Postby Iamwhomiam » Wed Apr 01, 2015 12:53 pm

Yeah, that was pretty scathing. While I was reading it I was reminded of Screw Magazine's centerfold of Nixon's cabinet, all wallowing about in the Oval Office in the same stuff. Surely, the most obscene and scandalous rag I've ever read.

You posting was beautiful, Elvis and thank you for sharing it along with your memories and memorable photos. Memories of what was is what's influenced who we've become and tears for what's become of those places that formed our fond memories. But otherwise, yesterday's life-sustaining rain nourishes no crop today.

"The heart of America never lived in New York or Los Angeles or Washington, D.C. or even Indianapolis; it lived in that farmhouse. In Indiana."

I appreciate the sentiment, but a century ago there were still farms in NYC, farmed by hard workers like you've described. The house I grew up in was built in such a farmer's field, in fact upon the land once owned by Alan Zwieble's grandfather. Alan was a Little League teammate and a good friend and did we have fun telling jokes and keeping each and others amused. It was only a year or so ago I noticed his long involvement with SNL.

Even then, as a child, I longed for what once was but no longer is. My eyes have always seen what was. Perhaps that's why I'm obsessed with history. Treasure what you have, even if only fond memories, for they do give comfort. The Long Island I grew up in no longer exists and I have little desire to return - well, I would go back to surf Montauk, but sadly, that's not likely to happen.

I can't speak to LA , but DC was a swamp. And wherever there were farmers, there were hard workers.
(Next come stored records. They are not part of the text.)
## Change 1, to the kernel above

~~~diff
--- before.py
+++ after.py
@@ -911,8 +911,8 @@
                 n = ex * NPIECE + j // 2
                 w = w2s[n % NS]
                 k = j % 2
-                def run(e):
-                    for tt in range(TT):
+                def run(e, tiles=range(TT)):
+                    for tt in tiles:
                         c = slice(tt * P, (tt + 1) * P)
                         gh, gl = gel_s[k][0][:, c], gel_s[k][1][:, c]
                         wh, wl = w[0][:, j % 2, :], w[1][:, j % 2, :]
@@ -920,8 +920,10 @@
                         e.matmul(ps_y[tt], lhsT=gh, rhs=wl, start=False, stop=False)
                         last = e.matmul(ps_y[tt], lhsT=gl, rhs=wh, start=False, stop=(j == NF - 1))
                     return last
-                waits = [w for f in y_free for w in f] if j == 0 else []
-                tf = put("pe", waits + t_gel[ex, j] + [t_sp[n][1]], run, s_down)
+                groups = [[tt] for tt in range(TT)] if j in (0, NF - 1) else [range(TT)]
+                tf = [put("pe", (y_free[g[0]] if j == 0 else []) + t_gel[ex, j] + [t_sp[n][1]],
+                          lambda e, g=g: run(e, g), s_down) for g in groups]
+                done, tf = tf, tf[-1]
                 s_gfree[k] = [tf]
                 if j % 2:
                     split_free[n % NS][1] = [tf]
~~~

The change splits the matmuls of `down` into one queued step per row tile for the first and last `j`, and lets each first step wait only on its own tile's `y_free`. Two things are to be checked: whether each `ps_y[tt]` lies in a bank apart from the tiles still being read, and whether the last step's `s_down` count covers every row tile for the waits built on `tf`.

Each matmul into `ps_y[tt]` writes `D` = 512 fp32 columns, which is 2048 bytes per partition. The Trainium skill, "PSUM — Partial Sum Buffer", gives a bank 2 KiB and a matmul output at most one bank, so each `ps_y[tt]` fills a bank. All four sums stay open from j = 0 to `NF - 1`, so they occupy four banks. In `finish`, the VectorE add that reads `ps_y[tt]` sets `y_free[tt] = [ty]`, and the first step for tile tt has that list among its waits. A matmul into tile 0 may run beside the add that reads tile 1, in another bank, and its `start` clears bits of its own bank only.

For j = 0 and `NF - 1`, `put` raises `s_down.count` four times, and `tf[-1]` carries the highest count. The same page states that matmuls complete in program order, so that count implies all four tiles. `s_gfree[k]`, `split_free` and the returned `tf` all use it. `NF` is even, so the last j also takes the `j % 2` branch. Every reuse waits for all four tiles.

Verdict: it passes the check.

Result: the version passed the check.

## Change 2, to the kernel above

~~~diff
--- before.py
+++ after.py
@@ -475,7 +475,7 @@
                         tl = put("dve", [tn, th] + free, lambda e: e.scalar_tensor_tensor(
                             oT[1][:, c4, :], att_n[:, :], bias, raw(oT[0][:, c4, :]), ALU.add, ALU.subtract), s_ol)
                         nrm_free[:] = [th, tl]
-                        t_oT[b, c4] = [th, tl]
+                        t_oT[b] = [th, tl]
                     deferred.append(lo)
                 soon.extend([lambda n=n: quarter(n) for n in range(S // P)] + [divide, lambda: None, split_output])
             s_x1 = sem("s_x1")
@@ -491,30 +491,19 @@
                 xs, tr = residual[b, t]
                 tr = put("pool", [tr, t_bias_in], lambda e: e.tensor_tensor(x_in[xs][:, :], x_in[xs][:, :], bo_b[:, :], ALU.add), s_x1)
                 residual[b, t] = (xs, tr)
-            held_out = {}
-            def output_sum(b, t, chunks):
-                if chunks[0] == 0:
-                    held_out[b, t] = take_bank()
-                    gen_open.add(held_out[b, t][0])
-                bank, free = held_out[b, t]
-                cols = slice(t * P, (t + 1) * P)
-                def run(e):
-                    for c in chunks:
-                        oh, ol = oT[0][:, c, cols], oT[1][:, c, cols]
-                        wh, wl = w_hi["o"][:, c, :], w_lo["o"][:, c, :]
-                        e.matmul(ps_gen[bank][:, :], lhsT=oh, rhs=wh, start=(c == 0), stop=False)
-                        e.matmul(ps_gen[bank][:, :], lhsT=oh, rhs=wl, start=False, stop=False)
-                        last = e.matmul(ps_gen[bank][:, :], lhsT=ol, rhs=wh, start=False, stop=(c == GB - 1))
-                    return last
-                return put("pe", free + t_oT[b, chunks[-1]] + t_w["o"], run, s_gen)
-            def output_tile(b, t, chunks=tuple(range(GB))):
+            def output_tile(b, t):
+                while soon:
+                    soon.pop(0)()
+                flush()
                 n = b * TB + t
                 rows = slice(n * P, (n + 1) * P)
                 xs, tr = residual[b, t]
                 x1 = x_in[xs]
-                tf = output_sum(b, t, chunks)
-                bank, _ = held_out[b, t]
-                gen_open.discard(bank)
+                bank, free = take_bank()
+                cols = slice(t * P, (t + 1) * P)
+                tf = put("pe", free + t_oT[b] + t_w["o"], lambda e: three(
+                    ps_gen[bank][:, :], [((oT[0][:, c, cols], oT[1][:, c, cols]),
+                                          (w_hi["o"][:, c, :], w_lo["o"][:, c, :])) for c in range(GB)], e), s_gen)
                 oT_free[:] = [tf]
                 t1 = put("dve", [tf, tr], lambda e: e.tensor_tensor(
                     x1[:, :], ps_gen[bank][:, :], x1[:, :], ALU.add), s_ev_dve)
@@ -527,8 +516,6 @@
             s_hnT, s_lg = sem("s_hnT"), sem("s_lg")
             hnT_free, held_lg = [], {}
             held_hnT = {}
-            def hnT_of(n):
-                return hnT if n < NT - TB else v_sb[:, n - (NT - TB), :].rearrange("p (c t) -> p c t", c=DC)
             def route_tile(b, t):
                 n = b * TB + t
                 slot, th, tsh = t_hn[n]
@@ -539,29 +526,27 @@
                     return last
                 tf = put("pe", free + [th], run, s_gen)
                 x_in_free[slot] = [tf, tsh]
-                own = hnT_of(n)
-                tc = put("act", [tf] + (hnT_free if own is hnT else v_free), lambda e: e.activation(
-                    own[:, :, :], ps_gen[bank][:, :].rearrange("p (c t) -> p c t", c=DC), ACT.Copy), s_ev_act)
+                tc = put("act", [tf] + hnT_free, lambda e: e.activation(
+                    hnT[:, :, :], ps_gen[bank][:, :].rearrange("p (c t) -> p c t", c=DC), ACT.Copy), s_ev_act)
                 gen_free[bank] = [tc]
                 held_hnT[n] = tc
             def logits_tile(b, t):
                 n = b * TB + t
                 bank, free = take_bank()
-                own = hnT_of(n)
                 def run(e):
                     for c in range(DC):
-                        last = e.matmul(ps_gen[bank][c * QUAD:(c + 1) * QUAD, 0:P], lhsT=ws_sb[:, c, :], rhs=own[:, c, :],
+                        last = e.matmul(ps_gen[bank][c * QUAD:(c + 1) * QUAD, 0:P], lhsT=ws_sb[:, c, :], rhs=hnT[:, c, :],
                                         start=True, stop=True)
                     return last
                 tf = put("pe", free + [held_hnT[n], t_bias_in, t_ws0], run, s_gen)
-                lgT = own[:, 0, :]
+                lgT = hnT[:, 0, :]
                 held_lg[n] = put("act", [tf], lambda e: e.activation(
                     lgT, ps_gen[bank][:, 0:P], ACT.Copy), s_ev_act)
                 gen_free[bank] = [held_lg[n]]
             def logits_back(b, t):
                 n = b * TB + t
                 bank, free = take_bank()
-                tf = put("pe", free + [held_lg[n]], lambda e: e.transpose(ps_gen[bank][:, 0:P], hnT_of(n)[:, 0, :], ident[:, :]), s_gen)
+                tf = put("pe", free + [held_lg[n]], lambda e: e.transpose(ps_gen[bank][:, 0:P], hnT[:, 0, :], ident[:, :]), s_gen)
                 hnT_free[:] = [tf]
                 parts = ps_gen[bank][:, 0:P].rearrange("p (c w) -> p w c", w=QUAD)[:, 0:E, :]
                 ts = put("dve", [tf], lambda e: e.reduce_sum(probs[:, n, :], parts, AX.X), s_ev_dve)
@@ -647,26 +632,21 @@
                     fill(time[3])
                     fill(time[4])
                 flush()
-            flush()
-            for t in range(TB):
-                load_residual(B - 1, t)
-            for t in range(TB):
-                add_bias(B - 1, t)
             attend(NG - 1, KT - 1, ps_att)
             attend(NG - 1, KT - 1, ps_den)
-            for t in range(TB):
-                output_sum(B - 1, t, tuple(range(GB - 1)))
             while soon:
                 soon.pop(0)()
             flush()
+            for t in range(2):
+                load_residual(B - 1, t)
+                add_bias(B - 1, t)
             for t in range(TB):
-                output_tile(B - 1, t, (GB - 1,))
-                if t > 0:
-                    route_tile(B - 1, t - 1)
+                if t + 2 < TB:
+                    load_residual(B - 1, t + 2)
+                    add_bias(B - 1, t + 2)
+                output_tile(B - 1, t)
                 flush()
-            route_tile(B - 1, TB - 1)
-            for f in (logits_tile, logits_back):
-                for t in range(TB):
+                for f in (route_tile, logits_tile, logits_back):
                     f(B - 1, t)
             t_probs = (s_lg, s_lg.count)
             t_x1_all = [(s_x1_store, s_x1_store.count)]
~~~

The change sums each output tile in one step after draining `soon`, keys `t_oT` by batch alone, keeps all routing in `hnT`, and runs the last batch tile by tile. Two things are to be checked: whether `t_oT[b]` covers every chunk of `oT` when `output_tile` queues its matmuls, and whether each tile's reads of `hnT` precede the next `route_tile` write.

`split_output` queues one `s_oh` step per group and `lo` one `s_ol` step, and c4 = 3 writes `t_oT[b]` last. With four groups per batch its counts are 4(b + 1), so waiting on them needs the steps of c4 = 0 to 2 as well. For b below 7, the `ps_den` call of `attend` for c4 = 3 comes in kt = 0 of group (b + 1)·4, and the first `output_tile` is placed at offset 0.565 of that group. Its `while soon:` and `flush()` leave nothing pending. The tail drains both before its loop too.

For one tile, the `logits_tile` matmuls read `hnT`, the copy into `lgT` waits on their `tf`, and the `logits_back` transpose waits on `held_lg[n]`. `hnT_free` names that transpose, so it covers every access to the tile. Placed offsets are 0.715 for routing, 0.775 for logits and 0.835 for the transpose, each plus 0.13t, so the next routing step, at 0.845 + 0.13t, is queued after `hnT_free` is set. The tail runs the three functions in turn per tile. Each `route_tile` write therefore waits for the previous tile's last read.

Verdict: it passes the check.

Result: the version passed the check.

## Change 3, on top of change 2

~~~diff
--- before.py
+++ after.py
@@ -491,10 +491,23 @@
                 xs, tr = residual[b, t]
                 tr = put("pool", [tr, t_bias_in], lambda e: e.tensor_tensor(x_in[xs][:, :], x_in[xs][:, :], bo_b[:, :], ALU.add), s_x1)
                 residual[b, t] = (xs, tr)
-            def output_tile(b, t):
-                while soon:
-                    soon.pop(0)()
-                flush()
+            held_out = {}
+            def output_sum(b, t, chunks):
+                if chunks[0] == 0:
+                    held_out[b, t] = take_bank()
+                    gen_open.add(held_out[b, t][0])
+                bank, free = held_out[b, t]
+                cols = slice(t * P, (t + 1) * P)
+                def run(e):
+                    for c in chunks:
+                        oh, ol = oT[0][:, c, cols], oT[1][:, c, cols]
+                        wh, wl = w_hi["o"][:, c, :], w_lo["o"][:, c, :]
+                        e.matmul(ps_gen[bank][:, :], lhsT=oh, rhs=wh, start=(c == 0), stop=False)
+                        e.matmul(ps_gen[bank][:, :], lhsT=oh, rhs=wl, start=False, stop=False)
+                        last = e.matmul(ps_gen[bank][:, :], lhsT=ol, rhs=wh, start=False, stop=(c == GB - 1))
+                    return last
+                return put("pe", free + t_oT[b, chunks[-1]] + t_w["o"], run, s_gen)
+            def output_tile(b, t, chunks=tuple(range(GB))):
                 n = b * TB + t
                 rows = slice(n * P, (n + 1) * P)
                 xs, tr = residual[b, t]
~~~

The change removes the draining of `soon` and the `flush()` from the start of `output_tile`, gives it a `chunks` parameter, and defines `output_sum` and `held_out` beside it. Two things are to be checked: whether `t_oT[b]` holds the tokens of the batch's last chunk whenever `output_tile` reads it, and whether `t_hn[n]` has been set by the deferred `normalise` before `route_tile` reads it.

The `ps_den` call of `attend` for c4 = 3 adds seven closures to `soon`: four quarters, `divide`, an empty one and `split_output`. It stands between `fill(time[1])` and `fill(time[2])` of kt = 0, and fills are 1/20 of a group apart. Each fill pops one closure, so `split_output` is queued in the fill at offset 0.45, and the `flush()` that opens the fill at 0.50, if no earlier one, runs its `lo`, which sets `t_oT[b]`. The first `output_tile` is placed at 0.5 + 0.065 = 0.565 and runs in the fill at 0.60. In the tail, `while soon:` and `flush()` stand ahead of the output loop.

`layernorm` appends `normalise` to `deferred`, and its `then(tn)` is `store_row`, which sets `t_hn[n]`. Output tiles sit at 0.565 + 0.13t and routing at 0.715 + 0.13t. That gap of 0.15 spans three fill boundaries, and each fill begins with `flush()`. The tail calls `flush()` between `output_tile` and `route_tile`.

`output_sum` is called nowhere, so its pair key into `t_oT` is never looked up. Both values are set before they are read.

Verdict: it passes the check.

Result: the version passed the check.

And all the trees were cut by hand, and stone fences built from rocks and stumps cleared from their fields with the aid of a mule or oxen.

As religious fanaticism seemingly takes hold of our world, let's try to remain rational.

One man's overreaching sarcasm should be understood as one's reaction to a situation they cannot control and their frustration in recognizing their own powerlessness to prevent the spread of fanatical religious discrimination. Of more concern to me is Walker's appeal to those who hold this mindset.

Just a reminder that things could get much worse.